Pull out the old handle. If the handle is wedged in too tightly or has broken below the end of the metal sleeve, insert a few wood screws into the broken end. Grip the heads of the screws with a pair of pliers or locking pliers such as Vice-Grips and pull out the old handle.
Clean out the metal sleeve completely before installing the new handle. Use a coat hanger or a file to remove any remaining handle pieces.
Apply a coat of varnish to the new handle if it does not already have a protective coating. Pay special attention to the portion that gets inserted into the metal sleeve. This helps seal the wood against moisture, which can eventually weaken the handle. Allow the handle to dry.
Insert the handle into the metal sleeve and secure it with screws. Start the screws with a regular screwdriver, then use a power screwdriver to tighten them up. Avoid overtightening, as this could cause the wood to split. Screw them in deep enough so that they do not protrude.
Handles With Screws
Put the metal end of the hoe into a bench vice. Tighten the vice enough to securely hold the tool in place while removing the rivets. Removing the rivets is not easy; it may take several attempts.

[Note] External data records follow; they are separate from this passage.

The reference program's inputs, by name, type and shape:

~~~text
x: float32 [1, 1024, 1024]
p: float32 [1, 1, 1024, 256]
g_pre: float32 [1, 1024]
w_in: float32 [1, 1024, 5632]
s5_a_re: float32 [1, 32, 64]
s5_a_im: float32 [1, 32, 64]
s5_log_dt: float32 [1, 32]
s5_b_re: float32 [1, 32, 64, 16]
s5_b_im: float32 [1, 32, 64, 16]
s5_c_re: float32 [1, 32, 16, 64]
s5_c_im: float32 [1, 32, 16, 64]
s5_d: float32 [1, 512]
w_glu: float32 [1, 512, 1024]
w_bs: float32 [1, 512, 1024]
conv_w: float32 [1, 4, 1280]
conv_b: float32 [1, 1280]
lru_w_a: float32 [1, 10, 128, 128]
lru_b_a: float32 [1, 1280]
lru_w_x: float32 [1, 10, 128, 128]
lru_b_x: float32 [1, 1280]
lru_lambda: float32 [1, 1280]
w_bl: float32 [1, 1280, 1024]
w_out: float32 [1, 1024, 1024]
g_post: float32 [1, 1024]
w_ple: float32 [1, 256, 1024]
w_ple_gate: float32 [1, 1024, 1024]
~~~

Drill out the heads of the rivets as the first attempt at removing them. If this does not work, try sawing off the rivet heads with a hacksaw. You can also try filing the heads off with a metal file. If all else fails, use a hammer and punch to push the rivets into the wooden handle.
Complete the process by following the instructions in Step 2 through Step 5 for handles with screws. You'll use screws, not rivets.